He settles painfully into his Mercedes 500 SEL outside the Cowboys Center and dials a number on his cellular phone. Busy. He hangs up and grimaces.
Dorsett is hurt, physically and mentally. His left ankle was nearly ripped off in the season opener against the Giants. He suffered a partially torn ligament in his left knee against Atlanta, and now he is worried about his future. He has never been badly hurt in his entire football career. No surgery, no knee problems. At 5'11" and 185 pounds he is of an endangered species, an exotic sprite who survives in the fissures between mountains. His streak of 93 consecutive starts came to an end on Sept. 29. And here it is the Wednesday before the Redskins game and he can barely jog.
"I am so scared," Dorsett says. "Is this how it ends?"
He rubs his knee; he pulls down his sock and looks at his ankle. "The longer you play this game the more invincible you feel," he says softly, as though talking to his leg. "And then you get this idle time, like now, and you don't really feel a part of anything.... All you know is that the system was here before you got here, and it'll still be here after you're gone.

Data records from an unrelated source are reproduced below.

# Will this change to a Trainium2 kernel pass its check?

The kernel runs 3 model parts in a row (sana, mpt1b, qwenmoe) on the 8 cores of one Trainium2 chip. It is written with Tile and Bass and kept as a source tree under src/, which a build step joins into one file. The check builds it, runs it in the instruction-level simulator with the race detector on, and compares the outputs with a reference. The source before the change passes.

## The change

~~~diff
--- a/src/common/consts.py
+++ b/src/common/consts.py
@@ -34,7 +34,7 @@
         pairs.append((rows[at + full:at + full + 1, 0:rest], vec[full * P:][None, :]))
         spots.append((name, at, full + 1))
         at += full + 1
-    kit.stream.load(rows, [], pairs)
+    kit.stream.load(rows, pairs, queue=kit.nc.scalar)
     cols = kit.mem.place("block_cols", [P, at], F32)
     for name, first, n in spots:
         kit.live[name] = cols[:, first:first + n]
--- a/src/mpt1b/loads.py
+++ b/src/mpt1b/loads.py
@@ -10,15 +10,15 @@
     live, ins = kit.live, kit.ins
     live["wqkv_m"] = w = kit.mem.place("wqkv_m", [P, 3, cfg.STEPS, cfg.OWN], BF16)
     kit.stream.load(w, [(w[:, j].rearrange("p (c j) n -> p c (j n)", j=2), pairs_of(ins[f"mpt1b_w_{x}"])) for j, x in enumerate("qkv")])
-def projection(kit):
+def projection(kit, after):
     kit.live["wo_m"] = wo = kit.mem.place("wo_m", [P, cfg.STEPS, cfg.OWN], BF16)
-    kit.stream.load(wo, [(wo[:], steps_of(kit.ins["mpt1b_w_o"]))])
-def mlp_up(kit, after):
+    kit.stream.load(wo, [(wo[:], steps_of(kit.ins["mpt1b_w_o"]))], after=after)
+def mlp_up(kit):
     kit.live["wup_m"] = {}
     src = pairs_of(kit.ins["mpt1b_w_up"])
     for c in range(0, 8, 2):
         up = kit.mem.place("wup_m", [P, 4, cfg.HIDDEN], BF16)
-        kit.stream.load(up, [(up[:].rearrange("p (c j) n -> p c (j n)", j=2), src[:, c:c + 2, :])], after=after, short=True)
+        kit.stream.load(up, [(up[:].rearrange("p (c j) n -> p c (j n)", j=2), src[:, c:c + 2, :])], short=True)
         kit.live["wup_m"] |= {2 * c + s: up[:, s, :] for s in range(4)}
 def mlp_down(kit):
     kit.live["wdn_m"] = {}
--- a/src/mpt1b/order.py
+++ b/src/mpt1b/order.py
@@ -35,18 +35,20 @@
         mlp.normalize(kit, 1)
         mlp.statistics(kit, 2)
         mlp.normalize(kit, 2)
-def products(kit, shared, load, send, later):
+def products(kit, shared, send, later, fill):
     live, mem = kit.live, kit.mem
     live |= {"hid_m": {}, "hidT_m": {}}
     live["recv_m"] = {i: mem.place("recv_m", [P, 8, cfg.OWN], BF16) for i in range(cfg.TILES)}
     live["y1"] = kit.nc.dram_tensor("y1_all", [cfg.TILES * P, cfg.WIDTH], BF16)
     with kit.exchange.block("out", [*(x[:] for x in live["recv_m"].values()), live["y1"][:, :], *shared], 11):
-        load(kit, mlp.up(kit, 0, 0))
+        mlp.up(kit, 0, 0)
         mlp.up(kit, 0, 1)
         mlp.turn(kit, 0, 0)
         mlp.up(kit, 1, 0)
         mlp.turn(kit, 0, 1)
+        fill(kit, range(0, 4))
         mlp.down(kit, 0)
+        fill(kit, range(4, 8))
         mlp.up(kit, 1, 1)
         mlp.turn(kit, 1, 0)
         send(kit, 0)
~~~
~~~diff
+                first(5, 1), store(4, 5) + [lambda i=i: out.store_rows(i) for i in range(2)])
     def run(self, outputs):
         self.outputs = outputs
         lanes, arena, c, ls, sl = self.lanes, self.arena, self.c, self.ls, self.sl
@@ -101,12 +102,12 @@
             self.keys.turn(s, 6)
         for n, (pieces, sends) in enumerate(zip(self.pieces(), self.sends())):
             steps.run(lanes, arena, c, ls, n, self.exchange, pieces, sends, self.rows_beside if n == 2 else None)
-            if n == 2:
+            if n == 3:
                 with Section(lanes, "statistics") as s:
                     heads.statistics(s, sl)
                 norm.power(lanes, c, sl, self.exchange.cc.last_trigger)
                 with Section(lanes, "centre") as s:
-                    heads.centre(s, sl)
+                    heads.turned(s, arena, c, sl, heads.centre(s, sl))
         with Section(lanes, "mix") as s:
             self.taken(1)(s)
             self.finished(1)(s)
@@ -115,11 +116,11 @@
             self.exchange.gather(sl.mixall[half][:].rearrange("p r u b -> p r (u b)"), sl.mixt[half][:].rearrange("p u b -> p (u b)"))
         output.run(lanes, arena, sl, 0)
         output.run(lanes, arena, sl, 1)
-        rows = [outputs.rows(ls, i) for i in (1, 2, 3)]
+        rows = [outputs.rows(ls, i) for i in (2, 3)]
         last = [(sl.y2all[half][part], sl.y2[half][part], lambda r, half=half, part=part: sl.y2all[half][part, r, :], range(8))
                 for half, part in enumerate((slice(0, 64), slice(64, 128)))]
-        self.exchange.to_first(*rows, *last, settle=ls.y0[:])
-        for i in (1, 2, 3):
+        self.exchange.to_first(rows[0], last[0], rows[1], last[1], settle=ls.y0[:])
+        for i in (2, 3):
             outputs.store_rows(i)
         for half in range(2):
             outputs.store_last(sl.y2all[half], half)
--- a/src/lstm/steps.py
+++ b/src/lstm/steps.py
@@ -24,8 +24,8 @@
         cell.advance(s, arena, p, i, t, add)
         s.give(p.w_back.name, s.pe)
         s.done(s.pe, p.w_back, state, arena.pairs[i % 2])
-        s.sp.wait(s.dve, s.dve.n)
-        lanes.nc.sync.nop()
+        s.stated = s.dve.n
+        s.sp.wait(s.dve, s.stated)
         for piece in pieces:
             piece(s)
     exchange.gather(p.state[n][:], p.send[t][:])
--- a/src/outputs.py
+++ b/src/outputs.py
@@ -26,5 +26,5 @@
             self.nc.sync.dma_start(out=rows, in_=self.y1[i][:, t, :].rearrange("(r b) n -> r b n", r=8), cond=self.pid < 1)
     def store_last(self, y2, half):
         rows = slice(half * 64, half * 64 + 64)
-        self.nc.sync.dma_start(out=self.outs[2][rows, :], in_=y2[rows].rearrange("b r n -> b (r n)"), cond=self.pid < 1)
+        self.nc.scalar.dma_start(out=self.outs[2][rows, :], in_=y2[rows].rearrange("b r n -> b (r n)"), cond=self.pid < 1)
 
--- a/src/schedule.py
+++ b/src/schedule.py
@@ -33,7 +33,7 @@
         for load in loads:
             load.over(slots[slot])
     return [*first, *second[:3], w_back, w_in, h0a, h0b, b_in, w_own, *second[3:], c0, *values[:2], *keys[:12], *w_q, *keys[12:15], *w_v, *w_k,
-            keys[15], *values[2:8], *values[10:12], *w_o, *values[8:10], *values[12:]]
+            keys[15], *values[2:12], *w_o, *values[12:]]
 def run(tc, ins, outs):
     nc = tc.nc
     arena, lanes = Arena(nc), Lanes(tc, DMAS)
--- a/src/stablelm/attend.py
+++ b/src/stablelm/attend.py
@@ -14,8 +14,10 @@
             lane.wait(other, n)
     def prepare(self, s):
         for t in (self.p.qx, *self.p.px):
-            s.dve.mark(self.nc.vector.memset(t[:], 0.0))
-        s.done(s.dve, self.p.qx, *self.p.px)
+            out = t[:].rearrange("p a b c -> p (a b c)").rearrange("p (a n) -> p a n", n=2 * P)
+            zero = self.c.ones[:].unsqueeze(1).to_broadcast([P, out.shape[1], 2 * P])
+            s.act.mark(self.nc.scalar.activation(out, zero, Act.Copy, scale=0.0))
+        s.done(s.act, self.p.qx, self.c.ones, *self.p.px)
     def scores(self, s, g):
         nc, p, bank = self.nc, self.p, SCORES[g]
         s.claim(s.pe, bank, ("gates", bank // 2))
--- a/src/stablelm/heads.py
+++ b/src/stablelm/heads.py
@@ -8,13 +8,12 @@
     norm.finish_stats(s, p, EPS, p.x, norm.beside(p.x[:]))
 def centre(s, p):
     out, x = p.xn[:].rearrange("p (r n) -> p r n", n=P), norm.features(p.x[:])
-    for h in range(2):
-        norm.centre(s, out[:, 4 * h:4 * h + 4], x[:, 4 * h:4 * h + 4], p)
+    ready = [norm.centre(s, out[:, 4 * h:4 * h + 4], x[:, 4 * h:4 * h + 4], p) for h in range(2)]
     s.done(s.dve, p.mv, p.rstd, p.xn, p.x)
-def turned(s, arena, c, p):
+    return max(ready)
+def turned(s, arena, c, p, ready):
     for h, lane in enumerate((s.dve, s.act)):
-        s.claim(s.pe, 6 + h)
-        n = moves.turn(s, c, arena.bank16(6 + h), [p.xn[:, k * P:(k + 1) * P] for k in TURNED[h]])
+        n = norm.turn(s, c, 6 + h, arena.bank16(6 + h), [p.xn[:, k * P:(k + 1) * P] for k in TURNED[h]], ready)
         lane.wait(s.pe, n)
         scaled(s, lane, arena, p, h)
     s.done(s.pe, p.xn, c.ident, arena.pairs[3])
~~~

You're just a product to be used. The beat must go on."
He dials the number again. Still busy. He is trying to get hold of a woman who sells puppies. Chows. "I have just decided I want a chow," he says. "I like them."
He knows that this dog business is insane, that it neatly displays the personality traits that have made his off-field life such a mess—the impetuousness, the failure to plan for the future, the sentimentality that leads him into traps he would never approach on the playing field. But he can't help it.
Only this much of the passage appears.